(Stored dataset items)
□ □ □ □ □
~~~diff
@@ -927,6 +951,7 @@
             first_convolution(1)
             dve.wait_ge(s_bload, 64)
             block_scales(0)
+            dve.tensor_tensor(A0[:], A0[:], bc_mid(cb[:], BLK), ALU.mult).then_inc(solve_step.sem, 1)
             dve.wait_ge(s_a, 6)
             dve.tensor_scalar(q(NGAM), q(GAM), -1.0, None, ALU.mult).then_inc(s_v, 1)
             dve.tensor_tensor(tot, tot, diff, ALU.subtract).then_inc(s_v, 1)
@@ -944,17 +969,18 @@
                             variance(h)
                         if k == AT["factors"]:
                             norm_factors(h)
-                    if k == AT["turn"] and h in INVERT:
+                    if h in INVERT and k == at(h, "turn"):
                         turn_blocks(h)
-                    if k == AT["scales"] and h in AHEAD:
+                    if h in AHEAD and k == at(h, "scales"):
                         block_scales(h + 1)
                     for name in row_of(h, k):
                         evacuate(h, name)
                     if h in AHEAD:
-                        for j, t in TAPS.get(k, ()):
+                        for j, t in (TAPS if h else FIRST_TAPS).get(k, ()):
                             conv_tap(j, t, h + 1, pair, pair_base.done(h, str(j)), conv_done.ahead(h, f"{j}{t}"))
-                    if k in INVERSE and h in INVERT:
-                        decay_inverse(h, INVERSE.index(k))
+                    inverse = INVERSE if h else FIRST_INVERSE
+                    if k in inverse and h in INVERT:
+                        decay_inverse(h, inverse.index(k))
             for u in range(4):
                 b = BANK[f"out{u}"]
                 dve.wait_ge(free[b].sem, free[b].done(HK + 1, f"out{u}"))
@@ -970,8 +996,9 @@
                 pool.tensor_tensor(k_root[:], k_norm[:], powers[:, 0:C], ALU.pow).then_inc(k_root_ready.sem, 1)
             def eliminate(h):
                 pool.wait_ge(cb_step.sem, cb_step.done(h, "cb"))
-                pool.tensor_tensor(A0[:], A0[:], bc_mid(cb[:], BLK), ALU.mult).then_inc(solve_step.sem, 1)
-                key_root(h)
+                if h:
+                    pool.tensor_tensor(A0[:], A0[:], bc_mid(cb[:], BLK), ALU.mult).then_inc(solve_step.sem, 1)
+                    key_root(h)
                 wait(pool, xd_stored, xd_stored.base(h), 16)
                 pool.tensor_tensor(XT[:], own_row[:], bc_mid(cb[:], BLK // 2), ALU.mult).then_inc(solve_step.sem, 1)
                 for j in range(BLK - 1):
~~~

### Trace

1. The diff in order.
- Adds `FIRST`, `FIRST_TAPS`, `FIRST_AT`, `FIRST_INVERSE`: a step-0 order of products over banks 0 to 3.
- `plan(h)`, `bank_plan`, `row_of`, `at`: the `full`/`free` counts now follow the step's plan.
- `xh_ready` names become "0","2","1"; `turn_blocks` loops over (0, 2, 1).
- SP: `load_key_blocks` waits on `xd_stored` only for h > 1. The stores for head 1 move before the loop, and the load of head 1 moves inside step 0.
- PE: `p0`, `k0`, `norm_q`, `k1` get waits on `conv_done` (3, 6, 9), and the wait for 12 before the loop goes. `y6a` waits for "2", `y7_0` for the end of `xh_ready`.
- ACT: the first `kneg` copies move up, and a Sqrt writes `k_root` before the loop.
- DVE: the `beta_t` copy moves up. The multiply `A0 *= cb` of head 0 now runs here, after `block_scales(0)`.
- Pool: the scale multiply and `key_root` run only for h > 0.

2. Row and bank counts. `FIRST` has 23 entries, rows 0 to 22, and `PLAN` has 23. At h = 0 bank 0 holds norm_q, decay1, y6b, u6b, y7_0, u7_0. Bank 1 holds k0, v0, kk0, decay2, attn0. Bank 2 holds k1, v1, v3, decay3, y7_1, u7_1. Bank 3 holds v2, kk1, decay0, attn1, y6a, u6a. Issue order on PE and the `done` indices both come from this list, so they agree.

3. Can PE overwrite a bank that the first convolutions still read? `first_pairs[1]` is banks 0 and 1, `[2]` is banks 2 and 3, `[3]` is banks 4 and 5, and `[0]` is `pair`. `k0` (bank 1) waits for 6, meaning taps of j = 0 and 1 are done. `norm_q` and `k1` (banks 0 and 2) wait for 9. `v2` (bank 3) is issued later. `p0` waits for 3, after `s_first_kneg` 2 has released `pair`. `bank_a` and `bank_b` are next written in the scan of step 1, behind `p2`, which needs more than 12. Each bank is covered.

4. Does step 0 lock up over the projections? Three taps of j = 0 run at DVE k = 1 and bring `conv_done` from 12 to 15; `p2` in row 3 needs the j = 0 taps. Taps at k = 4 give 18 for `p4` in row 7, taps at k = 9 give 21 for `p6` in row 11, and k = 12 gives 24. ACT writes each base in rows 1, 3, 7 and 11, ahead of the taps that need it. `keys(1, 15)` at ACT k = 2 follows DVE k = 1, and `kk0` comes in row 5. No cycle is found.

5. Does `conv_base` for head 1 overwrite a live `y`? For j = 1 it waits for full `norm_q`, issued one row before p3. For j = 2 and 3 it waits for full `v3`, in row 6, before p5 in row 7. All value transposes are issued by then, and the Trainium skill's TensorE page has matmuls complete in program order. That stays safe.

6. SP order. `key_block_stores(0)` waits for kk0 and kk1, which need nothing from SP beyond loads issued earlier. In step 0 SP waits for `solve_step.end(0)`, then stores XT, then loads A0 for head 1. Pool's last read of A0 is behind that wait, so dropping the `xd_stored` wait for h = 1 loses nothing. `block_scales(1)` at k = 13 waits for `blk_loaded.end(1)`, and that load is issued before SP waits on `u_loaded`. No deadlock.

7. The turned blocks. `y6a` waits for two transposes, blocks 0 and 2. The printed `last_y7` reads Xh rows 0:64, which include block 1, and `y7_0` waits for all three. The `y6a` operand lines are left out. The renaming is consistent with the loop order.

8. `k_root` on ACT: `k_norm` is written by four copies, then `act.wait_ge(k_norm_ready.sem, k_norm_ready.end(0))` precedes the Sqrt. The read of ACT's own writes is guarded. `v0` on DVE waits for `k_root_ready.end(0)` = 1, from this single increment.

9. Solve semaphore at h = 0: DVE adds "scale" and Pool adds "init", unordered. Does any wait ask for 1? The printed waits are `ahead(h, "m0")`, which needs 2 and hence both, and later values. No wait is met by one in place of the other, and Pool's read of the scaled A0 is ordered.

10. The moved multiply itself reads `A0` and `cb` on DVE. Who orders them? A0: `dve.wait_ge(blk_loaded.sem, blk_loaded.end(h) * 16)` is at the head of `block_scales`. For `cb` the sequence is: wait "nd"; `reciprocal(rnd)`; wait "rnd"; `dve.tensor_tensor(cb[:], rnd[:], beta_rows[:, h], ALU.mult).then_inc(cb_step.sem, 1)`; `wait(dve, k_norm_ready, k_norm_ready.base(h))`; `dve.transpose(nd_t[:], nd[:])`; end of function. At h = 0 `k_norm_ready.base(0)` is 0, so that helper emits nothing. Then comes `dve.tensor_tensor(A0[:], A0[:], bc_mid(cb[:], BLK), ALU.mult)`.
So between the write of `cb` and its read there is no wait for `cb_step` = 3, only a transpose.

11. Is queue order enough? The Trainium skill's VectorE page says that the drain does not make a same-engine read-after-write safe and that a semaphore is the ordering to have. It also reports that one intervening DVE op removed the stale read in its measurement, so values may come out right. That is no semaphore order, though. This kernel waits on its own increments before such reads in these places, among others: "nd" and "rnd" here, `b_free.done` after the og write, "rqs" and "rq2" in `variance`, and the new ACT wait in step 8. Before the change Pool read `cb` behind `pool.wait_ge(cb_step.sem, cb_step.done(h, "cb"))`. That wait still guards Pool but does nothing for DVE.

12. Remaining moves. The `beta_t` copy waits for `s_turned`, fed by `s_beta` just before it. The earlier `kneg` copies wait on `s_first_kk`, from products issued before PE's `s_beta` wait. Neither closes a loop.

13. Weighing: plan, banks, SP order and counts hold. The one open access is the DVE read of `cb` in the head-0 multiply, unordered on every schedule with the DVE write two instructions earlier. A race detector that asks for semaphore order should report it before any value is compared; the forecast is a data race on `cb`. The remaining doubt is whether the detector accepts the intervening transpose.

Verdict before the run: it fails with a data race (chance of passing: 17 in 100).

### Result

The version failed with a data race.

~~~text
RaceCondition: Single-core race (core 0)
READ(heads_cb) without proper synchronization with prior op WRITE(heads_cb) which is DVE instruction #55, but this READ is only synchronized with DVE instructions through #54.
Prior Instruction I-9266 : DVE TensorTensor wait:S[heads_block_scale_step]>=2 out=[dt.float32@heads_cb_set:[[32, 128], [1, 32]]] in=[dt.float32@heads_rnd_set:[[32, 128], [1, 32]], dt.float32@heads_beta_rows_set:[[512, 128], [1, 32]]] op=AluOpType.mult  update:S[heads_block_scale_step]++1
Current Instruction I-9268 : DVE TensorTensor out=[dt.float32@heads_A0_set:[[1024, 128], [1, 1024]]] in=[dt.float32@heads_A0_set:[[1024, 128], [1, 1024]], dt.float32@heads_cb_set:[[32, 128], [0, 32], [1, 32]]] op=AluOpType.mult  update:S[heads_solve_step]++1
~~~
□ □ □ □ □
### [Action item]
Exactly as they appear, print the lines from the one holding "Prior Instruction I-9266" through the final line of the entries, and no others.

### [Solution for this task]
Prior Instruction I-9266 : DVE TensorTensor wait:S[heads_block_scale_step]>=2 out=[dt.float32@heads_cb_set:[[32, 128], [1, 32]]] in=[dt.float32@heads_rnd_set:[[32, 128], [1, 32]], dt.float32@heads_beta_rows_set:[[512, 128], [1, 32]]] op=AluOpType.mult  update:S[heads_block_scale_step]++1
Current Instruction I-9268 : DVE TensorTensor out=[dt.float32@heads_A0_set:[[1024, 128], [1, 1024]]] in=[dt.float32@heads_A0_set:[[1024, 128], [1, 1024]], dt.float32@heads_cb_set:[[32, 128], [0, 32], [1, 32]]] op=AluOpType.mult  update:S[heads_solve_step]++1
~~~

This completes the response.